Stored entries

<<<<

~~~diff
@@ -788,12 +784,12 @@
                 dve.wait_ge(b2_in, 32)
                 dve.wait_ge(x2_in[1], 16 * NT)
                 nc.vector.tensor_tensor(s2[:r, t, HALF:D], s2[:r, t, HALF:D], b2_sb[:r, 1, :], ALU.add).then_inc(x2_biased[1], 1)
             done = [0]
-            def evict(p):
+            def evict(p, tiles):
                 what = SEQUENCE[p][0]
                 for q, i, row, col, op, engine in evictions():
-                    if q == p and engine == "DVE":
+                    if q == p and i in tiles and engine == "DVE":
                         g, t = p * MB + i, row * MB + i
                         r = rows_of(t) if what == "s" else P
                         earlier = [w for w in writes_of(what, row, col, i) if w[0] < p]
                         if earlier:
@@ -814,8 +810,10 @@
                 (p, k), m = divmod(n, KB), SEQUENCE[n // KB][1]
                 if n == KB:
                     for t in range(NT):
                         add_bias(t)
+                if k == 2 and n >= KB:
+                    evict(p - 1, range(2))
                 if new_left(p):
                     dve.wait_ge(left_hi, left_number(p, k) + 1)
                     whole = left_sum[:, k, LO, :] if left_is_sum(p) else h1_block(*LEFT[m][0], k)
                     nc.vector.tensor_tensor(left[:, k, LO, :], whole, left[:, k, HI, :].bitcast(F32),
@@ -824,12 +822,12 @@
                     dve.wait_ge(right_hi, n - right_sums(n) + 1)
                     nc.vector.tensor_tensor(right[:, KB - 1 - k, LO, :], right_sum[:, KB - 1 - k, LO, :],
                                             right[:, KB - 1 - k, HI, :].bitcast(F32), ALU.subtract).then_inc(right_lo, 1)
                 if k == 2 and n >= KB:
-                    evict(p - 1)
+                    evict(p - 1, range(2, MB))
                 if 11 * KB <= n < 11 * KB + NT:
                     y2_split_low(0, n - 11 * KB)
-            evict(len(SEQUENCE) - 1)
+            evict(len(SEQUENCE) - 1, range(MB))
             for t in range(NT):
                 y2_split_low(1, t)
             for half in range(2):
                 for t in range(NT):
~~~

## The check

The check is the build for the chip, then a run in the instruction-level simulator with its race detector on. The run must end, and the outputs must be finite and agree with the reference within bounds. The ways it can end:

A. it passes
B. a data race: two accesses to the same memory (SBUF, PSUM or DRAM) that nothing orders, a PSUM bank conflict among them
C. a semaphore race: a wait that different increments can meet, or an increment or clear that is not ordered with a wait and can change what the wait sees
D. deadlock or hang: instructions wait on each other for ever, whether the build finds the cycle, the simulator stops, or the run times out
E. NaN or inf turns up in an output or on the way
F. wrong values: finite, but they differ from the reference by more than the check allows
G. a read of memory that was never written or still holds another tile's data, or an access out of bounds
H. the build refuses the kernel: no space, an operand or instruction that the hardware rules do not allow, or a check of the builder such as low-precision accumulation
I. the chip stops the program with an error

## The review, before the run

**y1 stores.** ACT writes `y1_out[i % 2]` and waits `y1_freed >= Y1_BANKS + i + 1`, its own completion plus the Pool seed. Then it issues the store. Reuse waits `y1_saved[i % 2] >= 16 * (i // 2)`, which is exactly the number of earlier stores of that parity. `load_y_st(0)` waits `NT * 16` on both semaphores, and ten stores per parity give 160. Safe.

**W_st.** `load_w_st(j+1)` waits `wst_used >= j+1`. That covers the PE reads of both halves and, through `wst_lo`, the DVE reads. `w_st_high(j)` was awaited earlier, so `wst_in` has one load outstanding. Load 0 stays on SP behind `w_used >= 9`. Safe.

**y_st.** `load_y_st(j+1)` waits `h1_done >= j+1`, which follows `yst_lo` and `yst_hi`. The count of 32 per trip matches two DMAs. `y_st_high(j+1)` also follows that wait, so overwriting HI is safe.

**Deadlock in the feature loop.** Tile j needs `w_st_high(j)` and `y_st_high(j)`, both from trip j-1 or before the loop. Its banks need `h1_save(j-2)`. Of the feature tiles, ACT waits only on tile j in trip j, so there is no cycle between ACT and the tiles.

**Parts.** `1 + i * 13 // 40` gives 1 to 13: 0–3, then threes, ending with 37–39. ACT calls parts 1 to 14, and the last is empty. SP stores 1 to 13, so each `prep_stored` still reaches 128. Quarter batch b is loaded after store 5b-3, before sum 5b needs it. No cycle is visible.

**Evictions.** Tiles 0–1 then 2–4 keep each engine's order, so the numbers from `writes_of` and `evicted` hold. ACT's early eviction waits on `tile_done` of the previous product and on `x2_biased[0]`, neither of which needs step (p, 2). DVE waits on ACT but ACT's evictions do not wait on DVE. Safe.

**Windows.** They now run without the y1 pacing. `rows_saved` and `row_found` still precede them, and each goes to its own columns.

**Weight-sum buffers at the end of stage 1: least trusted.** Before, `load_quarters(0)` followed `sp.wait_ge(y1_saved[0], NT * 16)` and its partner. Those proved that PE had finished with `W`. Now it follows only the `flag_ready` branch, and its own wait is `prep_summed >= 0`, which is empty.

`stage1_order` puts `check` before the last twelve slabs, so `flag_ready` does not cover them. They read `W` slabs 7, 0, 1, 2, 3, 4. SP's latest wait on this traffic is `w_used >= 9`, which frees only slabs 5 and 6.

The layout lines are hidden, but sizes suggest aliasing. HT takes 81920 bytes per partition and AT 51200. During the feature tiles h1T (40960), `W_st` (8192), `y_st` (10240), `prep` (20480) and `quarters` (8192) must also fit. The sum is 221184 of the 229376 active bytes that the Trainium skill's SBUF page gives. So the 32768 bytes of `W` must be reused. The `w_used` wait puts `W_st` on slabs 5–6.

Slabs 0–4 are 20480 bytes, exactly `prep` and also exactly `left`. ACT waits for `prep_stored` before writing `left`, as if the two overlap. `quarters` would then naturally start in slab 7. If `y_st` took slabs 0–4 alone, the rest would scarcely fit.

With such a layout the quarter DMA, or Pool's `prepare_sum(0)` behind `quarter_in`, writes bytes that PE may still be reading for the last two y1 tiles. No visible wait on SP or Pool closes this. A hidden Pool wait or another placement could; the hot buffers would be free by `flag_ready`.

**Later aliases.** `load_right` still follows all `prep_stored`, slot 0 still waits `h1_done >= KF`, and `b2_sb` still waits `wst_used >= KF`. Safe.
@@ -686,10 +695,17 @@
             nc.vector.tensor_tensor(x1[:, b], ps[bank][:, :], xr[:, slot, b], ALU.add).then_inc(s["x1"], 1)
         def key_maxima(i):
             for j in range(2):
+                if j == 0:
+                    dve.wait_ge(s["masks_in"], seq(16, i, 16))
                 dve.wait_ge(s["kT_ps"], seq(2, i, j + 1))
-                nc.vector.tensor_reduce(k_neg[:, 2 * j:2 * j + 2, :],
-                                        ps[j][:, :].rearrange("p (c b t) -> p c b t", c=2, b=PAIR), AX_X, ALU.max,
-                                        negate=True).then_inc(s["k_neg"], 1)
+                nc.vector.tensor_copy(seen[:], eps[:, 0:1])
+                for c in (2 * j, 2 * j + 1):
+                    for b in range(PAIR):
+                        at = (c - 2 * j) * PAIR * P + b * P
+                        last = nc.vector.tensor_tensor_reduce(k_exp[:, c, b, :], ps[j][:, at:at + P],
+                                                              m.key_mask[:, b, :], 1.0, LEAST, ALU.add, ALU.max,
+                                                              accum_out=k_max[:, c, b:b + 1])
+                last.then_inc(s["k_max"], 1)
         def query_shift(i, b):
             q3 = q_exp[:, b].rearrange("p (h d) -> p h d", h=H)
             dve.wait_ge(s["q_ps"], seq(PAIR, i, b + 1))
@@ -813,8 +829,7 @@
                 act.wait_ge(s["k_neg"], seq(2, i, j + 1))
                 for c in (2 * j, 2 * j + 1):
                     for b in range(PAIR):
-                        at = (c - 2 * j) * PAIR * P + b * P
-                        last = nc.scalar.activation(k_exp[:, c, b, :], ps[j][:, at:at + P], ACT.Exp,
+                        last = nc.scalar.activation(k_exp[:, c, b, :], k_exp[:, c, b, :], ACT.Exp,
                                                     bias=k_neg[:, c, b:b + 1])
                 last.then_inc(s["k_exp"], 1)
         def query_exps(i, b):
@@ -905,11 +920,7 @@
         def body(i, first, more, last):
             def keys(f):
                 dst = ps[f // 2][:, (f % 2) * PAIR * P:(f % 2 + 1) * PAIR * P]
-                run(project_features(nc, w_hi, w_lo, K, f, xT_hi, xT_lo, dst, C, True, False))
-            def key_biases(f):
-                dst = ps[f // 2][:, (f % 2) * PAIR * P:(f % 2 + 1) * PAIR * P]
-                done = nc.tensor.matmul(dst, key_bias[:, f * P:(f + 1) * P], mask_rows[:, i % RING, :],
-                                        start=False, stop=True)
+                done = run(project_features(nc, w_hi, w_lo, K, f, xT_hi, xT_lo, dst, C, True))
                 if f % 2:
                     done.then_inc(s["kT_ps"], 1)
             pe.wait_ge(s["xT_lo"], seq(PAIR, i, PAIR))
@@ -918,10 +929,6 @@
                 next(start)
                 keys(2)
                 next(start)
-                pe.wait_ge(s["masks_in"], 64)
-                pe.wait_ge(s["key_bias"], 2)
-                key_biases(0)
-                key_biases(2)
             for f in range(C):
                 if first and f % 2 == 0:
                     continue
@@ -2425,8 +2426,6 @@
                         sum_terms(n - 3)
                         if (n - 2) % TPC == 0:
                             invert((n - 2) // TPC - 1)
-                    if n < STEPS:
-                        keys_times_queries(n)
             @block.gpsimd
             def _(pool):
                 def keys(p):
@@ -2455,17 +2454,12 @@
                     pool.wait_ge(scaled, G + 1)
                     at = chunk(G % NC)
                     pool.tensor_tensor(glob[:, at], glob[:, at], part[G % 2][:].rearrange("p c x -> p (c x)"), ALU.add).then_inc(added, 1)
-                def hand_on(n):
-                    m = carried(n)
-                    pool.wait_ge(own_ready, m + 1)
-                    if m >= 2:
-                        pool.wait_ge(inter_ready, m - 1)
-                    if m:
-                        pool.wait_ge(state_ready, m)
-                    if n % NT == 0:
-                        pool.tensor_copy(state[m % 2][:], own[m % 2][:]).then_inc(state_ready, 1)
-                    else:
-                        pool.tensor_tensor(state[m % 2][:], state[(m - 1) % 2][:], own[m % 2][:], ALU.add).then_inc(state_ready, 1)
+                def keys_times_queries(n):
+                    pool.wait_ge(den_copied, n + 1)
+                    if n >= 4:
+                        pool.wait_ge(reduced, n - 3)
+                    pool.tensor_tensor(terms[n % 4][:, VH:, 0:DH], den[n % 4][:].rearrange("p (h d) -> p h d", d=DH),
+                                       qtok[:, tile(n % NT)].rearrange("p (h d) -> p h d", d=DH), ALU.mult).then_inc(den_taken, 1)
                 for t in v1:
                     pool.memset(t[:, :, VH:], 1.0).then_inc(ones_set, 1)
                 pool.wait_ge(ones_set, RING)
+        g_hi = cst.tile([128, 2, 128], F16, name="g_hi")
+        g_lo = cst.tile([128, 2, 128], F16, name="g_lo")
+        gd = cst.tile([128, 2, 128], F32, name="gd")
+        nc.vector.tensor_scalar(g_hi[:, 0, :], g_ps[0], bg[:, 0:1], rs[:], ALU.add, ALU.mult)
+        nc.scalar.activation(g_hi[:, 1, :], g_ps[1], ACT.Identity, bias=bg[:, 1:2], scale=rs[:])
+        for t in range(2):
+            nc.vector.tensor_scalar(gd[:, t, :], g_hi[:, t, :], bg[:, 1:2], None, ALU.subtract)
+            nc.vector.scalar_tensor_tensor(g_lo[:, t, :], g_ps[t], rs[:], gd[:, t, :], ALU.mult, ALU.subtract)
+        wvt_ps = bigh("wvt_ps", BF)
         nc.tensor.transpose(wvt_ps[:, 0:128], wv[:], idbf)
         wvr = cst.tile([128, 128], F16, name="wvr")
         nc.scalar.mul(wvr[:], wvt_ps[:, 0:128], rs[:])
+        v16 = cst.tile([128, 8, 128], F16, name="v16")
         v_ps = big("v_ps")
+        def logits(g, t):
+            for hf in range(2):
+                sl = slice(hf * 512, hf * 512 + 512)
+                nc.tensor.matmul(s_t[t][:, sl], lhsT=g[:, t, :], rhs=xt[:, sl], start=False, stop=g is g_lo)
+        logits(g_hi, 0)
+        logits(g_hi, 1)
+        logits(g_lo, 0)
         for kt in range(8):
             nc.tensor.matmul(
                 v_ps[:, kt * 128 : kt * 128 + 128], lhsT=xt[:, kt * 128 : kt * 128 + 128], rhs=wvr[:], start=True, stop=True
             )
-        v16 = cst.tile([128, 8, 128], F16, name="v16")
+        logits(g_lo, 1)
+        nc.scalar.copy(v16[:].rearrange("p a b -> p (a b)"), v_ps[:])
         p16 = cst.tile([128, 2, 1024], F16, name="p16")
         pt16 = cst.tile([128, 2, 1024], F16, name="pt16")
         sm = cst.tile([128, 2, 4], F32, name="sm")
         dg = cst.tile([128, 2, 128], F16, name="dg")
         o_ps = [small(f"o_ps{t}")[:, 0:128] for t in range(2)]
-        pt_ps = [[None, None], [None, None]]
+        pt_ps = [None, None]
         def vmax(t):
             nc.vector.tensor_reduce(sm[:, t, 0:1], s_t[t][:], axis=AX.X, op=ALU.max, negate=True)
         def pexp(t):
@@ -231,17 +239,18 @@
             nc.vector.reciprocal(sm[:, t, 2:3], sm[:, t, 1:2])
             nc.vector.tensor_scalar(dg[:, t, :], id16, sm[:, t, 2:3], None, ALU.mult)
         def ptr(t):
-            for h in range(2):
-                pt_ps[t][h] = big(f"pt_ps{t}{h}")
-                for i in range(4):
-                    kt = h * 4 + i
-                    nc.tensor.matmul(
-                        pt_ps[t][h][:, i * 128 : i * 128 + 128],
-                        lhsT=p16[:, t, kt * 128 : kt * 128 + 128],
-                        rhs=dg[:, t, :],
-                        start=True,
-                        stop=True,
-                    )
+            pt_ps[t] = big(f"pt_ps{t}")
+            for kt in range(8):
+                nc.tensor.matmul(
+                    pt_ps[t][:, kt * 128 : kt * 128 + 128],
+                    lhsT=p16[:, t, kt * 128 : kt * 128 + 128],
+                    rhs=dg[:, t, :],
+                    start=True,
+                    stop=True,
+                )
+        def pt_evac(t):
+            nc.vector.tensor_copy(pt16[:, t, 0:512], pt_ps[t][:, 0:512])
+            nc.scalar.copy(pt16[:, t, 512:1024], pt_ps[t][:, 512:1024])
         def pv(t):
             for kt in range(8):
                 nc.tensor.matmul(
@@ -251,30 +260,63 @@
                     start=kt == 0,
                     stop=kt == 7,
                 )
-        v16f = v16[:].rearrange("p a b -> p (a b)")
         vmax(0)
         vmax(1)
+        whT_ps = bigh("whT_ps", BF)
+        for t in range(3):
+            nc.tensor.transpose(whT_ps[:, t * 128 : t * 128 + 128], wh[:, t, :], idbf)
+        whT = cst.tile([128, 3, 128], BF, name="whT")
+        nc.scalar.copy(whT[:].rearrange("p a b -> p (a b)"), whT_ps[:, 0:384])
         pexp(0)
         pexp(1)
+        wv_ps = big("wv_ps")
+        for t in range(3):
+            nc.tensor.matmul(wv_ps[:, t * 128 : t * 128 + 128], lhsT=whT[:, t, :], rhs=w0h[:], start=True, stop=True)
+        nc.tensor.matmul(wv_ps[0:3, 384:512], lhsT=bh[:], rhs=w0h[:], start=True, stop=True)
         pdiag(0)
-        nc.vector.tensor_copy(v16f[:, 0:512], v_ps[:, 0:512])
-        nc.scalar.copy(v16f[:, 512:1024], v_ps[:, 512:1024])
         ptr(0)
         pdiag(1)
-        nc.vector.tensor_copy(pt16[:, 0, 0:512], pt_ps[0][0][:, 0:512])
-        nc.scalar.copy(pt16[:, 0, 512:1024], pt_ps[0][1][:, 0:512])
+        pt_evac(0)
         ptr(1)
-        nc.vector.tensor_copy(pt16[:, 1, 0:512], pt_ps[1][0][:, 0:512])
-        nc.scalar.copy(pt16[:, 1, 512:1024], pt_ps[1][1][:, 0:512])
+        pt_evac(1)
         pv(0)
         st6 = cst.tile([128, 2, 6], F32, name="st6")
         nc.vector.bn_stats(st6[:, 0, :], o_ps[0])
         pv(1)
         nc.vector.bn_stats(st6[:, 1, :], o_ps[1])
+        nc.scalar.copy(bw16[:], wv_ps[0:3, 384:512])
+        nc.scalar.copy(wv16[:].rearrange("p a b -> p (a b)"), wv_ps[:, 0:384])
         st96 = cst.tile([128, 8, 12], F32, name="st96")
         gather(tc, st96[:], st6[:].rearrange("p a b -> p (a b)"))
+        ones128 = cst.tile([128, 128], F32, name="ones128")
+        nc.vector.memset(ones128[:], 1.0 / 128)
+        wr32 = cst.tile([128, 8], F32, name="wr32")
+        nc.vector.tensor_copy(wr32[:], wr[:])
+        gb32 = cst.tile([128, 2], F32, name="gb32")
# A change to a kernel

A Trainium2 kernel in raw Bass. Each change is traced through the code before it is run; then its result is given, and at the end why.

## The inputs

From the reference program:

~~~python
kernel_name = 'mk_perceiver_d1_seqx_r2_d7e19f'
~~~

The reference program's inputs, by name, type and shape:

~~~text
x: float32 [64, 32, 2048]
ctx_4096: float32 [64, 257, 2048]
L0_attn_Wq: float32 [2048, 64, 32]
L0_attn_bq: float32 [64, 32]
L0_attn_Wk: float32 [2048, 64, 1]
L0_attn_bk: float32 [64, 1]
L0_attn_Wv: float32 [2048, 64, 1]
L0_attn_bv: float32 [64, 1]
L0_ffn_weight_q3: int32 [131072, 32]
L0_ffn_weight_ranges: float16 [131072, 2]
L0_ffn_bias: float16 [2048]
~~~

>>>>

What you have to do —
Go to the line holding "x: float32 [64, 32, 2048]" in the entries above and return it, along with every line after it, exactly as written.

Response to this exercise —
x: float32 [64, 32, 2048]
ctx_4096: float32 [64, 257, 2048]
L0_attn_Wq: float32 [2048, 64, 32]
L0_attn_bq: float32 [64, 32]
L0_attn_Wk: float32 [2048, 64, 1]
L0_attn_bk: float32 [64, 1]
L0_attn_Wv: float32 [2048, 64, 1]
L0_attn_bv: float32 [64, 1]
L0_ffn_weight_q3: int32 [131072, 32]
L0_ffn_weight_ranges: float16 [131072, 2]
L0_ffn_bias: float16 [2048]
~~~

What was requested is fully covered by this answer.